Out-of-sample generalizations for supervised manifold learning for classification
This addresses a bottleneck in classification applications where existing methods fail to extend embeddings to new data, though it is incremental as it builds on general supervised manifold learning algorithms.
The paper tackles the out-of-sample extension problem in supervised manifold learning for classification by proposing a semi-supervised method that builds an RBF interpolator to generalize embeddings to novel points, with experimental results on face and object images showing its potential for classification.
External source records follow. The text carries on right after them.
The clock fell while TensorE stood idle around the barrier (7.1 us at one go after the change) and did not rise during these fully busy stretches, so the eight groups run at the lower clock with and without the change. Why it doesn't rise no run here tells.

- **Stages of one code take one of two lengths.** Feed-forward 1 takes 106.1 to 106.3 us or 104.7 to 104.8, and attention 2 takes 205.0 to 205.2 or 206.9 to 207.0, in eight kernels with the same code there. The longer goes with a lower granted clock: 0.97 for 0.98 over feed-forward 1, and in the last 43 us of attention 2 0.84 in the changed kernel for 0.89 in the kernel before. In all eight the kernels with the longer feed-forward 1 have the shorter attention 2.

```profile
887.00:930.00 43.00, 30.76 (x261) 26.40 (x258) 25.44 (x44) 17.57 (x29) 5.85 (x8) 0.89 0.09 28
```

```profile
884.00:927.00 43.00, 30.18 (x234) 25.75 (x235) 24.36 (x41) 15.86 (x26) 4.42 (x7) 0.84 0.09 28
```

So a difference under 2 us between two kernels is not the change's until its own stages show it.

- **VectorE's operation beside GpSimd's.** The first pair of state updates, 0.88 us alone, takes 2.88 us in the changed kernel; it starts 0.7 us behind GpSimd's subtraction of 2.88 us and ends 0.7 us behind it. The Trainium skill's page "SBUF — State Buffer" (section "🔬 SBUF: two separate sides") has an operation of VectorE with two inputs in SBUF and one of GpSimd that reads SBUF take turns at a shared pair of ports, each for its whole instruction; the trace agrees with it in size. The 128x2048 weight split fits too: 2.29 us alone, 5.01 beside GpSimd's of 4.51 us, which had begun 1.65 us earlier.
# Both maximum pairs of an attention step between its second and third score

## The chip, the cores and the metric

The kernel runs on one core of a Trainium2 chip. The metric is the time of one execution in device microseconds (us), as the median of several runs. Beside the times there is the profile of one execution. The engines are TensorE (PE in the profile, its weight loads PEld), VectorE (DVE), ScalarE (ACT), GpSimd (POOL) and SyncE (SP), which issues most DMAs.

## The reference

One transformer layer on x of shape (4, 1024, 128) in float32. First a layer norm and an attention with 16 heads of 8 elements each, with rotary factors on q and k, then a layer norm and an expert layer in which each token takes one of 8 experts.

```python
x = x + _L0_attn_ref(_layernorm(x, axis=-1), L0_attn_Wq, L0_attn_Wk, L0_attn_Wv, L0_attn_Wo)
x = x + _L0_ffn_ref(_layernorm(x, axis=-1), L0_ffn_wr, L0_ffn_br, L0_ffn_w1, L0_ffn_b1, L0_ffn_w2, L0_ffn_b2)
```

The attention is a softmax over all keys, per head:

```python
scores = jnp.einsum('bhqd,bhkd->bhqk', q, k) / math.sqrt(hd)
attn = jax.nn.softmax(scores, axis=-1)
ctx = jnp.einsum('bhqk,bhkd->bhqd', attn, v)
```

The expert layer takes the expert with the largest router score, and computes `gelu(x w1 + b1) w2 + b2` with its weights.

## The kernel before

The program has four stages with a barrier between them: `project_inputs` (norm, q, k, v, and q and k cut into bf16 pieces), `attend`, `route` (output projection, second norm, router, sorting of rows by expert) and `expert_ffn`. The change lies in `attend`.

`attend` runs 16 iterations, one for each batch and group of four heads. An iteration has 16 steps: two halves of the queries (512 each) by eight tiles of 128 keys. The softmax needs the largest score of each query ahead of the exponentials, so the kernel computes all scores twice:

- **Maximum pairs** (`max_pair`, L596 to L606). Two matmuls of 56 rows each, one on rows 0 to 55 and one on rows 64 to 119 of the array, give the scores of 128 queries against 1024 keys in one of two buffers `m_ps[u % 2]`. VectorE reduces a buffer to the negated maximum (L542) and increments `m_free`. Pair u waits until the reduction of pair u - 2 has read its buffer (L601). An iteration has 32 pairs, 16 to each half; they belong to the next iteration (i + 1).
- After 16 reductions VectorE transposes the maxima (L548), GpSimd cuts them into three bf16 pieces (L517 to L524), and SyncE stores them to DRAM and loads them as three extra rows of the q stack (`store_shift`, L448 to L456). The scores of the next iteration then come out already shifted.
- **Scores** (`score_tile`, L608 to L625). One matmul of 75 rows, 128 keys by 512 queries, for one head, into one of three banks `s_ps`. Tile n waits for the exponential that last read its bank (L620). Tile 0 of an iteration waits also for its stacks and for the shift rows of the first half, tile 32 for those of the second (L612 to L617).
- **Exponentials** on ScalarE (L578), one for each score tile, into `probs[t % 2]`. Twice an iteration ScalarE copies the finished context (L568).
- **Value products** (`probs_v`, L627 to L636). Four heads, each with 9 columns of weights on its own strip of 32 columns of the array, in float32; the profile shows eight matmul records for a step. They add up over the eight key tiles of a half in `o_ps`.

Supervised manifold learning methods for data classification map data samples residing in a high-dimensional ambient space to a lower-dimensional domain in a structure-preserving way, while enhancing the separation between different classes in the learned embedding. Most nonlinear supervised manifold learning methods compute the embedding of the manifolds only at the initially available training points, while the generalization of the embedding to novel points, known as the out-of-sample extension problem in manifold learning, becomes especially important in classification applications. In this work, we propose a semi-supervised method for building an interpolation function that provides an out-of-sample extension for general supervised manifold learning algorithms studied in the context of classification. The proposed algorithm computes a radial basis function (RBF) interpolator that minimizes an objective function consisting of the total embedding error of unlabeled test samples, defined as their distance to the embeddings of the manifolds of their own class, as well as a regularization term that controls the smoothness of the interpolation function in a direction-dependent way. The class labels of test data and the interpolation function parameters are estimated jointly with a progressive procedure. Experimental results on face and object images demonstrate the potential of the proposed out-of-sample extension algorithm for the classification of manifold-modeled data sets.